When he sailed from Australia, the English at Botany Bay were the last Europeans to see his vessels. He disappeared. It would be years before an Irish adventurer named Peter Dillon would discover what had happened to him. Both frigates had been wrecked at night in a typhoon on the small, uncharted island of Vanikoro, off the Solomons. Whether he survived that wreck and sailed on in a smaller vessel built from the wreckage, as some islanders said, or died there, is not known.*

The name of the bay where he had landed on Maui, and of the cluster of houses around it, was—and in Hawaiian still is—Keone ‘o’io, (“Bonefish Sand”). When La Pérouse had forgotten it completely it would be named after him.

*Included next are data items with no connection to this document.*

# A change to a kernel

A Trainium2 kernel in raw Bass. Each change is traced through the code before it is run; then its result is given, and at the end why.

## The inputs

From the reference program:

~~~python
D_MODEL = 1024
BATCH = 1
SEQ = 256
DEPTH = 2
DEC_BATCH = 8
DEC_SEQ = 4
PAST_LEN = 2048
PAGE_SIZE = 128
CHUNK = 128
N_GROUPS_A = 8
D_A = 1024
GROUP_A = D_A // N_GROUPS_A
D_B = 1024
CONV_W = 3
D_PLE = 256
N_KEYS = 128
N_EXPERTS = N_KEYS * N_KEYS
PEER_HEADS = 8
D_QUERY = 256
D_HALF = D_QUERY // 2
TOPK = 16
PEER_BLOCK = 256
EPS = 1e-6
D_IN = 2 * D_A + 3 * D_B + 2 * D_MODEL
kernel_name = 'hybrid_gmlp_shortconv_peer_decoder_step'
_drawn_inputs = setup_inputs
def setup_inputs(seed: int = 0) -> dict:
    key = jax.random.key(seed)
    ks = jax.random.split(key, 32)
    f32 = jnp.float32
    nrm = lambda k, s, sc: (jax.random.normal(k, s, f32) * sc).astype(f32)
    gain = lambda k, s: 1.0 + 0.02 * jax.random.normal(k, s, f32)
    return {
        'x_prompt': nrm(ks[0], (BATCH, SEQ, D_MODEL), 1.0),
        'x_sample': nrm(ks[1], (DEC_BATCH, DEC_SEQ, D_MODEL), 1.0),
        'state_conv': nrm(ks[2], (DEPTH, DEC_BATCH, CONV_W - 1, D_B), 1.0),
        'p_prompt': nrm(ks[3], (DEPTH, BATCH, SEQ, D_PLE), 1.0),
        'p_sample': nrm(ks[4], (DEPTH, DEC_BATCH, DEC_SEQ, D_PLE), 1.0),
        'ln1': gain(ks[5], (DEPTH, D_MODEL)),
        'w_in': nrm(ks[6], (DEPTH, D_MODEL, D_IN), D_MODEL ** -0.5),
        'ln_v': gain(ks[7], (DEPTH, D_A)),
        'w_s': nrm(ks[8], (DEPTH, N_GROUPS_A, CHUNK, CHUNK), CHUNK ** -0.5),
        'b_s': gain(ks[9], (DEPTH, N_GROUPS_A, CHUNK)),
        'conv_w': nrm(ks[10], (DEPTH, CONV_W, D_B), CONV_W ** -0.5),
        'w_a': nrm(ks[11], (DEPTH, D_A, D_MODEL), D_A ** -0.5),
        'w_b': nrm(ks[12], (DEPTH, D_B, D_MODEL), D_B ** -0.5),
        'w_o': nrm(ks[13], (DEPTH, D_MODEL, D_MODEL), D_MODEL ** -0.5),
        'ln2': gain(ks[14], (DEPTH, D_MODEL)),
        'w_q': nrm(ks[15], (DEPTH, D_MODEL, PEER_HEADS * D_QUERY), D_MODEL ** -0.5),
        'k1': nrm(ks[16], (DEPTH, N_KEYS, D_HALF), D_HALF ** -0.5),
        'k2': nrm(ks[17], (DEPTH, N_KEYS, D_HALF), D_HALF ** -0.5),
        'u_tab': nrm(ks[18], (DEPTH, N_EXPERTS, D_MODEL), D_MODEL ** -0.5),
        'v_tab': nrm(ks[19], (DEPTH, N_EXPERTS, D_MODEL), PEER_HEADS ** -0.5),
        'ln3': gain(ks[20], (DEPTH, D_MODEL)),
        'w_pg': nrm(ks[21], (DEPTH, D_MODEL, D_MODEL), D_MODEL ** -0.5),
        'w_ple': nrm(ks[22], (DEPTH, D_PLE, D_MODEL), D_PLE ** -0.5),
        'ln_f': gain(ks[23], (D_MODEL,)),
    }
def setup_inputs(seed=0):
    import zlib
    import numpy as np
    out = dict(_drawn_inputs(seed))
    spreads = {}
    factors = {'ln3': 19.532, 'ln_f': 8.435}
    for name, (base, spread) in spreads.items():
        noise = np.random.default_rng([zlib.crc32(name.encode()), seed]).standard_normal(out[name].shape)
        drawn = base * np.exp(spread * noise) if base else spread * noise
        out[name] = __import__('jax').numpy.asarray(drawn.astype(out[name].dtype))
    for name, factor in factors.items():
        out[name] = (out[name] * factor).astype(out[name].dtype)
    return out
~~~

The village disappeared long ago. Within a decade the English captain George Vancouver tried to find the place, using the La Pérouse journal account of the visit, but what he found seemed so different from the description that he believed there must have been a lava flow between the date when La Pérouse had been there and his own arrival. That was the generally accepted view until recently, when carbon dating showed that the last lava flow to the shoreline there took place much earlier. One of the aims of the La Pérouse expedition had been to contribute to the cartography of the Pacific, and the maps that were made in the course of it were remarkably accurate for their time. It would be strange if Keone ‘o’io had been an exception, carelessly or hastily recorded. In any event, what La Pérouse saw there has disappeared with him, and it would be years after I first saw the bay that I began to piece together bits of his story.